As the war against Al Assad has dragged on, frustrated rebels asked their trainers for more advanced techniques, such as building improvised explosive devices (IEDs), requests which were always denied.

“They complain a lot and say that going back they need more weapons or more training in IEDs but that’s not something that’s given to them,” said a Qatar-based defence source.

The Qatar project was conceived before the declaration of the hardline Daesh, when militants belonging to its predecessor organisation were not regarded as an international security threat.

The group’s rise in Syria and Iraq has hampered the rebellion: Moderate groups cannot fight Al Assad when the better-armed Daesh seeks their destruction as it strives to build its “caliphate”.

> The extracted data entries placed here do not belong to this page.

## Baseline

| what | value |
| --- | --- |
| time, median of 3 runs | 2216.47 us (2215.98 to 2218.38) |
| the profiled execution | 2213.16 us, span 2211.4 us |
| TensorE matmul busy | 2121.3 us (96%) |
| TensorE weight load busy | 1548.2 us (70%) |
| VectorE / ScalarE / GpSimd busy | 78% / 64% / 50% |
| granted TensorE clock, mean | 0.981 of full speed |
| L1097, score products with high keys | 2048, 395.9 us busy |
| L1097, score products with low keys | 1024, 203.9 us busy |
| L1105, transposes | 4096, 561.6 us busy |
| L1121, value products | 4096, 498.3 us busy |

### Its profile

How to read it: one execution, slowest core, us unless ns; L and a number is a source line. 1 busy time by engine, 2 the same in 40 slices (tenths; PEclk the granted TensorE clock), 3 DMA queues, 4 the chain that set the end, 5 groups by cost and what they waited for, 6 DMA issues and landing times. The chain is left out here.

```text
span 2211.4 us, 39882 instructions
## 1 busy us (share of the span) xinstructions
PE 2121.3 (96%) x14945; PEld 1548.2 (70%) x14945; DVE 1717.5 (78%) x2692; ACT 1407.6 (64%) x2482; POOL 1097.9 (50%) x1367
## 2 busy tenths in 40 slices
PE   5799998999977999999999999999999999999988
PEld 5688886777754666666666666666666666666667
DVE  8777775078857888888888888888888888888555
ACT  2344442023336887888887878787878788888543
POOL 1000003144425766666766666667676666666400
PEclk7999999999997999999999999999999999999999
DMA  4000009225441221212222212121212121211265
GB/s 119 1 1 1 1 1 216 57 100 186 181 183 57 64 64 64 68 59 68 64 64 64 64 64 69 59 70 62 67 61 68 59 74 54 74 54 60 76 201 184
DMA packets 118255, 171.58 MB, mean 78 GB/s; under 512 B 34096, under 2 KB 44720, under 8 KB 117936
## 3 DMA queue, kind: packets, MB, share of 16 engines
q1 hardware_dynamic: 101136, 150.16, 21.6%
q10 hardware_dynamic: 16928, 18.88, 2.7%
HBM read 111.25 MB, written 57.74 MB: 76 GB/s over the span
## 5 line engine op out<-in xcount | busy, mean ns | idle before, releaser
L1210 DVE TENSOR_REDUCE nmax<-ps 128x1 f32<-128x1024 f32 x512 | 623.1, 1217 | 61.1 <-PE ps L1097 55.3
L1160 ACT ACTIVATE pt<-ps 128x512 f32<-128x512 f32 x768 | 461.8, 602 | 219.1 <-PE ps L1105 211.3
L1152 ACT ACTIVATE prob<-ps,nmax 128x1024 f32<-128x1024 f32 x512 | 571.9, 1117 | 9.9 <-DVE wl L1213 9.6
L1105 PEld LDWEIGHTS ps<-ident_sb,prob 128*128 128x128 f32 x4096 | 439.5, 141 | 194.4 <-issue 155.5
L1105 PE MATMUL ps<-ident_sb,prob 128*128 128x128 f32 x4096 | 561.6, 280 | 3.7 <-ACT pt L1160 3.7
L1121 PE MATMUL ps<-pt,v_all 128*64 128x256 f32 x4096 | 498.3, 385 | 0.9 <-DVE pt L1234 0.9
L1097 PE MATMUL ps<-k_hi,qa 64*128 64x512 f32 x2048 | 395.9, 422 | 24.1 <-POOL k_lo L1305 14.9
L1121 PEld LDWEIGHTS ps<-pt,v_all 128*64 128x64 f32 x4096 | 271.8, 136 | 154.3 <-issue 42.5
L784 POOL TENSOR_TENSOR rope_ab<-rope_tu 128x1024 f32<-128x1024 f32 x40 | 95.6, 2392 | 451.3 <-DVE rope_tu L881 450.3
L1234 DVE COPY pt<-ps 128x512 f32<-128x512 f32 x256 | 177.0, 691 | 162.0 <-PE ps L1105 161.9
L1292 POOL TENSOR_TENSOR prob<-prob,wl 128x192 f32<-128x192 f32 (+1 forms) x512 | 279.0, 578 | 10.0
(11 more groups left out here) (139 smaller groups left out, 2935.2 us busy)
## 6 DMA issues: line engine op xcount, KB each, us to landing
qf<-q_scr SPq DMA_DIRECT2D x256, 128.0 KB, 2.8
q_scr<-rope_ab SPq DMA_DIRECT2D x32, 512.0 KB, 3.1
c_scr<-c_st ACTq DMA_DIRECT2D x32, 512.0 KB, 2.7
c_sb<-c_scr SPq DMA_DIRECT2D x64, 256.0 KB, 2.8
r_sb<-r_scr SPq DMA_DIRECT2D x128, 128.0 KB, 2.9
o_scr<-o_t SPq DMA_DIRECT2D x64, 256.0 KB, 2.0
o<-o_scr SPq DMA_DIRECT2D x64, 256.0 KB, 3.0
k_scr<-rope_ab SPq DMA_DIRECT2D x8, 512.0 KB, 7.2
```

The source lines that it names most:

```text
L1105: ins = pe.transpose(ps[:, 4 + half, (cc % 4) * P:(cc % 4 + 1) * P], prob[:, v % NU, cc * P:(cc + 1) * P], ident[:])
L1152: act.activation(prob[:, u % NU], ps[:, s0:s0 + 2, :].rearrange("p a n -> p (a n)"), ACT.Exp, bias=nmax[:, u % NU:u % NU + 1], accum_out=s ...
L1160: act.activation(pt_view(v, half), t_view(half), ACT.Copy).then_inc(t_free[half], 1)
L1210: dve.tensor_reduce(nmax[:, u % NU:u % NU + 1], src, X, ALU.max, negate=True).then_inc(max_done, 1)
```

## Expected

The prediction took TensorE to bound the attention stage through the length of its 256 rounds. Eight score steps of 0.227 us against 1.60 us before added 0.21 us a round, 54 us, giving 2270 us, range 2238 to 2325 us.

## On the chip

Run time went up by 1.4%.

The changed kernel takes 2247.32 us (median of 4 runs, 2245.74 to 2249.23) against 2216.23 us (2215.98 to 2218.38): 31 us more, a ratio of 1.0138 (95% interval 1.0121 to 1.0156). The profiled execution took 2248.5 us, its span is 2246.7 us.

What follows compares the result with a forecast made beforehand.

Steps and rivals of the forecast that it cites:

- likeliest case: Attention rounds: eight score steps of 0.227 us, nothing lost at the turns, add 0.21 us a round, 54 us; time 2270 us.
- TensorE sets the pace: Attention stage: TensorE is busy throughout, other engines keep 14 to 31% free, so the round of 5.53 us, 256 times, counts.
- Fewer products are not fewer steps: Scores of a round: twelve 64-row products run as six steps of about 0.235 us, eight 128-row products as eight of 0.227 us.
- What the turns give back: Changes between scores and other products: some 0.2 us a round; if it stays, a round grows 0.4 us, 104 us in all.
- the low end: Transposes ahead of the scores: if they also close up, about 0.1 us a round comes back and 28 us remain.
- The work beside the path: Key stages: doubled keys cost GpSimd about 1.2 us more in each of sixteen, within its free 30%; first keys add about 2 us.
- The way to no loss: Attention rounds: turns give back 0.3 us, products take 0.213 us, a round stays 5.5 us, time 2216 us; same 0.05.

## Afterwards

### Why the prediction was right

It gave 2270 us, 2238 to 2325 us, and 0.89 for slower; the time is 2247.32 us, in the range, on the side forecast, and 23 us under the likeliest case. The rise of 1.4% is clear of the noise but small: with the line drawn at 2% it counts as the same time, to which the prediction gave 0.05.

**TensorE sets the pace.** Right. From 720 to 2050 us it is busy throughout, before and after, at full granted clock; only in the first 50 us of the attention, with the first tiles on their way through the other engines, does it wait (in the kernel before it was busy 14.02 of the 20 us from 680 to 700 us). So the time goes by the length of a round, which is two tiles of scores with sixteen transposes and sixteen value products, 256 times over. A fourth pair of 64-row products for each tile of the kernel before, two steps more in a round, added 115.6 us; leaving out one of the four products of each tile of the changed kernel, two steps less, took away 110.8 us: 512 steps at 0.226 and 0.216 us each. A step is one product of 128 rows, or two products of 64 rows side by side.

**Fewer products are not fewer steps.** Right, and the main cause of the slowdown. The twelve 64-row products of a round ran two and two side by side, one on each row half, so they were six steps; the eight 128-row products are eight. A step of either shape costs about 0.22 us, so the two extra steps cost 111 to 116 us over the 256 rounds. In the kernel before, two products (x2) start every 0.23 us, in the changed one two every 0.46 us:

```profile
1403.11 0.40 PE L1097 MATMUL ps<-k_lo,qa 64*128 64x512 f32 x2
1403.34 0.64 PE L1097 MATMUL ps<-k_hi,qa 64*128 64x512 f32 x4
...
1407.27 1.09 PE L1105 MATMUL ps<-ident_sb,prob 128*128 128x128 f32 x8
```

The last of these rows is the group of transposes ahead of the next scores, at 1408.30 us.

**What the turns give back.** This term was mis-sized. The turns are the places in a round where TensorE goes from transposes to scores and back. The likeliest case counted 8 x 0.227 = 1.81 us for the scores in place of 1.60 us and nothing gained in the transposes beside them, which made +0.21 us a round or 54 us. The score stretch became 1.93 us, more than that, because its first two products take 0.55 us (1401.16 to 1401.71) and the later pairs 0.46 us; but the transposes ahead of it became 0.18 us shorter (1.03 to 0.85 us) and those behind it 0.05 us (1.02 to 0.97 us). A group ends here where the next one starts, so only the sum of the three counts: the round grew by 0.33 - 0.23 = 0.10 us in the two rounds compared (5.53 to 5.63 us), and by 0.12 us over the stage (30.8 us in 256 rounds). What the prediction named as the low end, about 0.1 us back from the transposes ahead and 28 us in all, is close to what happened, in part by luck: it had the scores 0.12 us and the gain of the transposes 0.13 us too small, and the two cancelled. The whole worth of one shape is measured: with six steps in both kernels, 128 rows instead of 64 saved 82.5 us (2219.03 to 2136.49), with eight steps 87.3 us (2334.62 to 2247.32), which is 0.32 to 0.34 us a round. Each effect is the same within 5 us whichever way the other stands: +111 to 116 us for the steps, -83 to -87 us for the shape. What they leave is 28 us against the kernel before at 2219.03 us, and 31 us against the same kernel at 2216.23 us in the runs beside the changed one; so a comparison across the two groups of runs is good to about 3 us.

In recent weeks, the Qataris, disappointed by lack of progress in the fight against Al Assad, have started to consider training members of the Islamic Front, a coalition of Islamist rebels less militant than Daesh or the Al Qaida-linked Nusra Front, but stronger than the FSA.

None have been trained as yet, but Qatar has sought to identify candidates, the sources say.

A source who works with rebel groups said Qatar had delivered weapons, mostly mortar bombs, to the Islamic Front and some FSA brigades about two months ago and had paid some salaries for Islamic Front groups.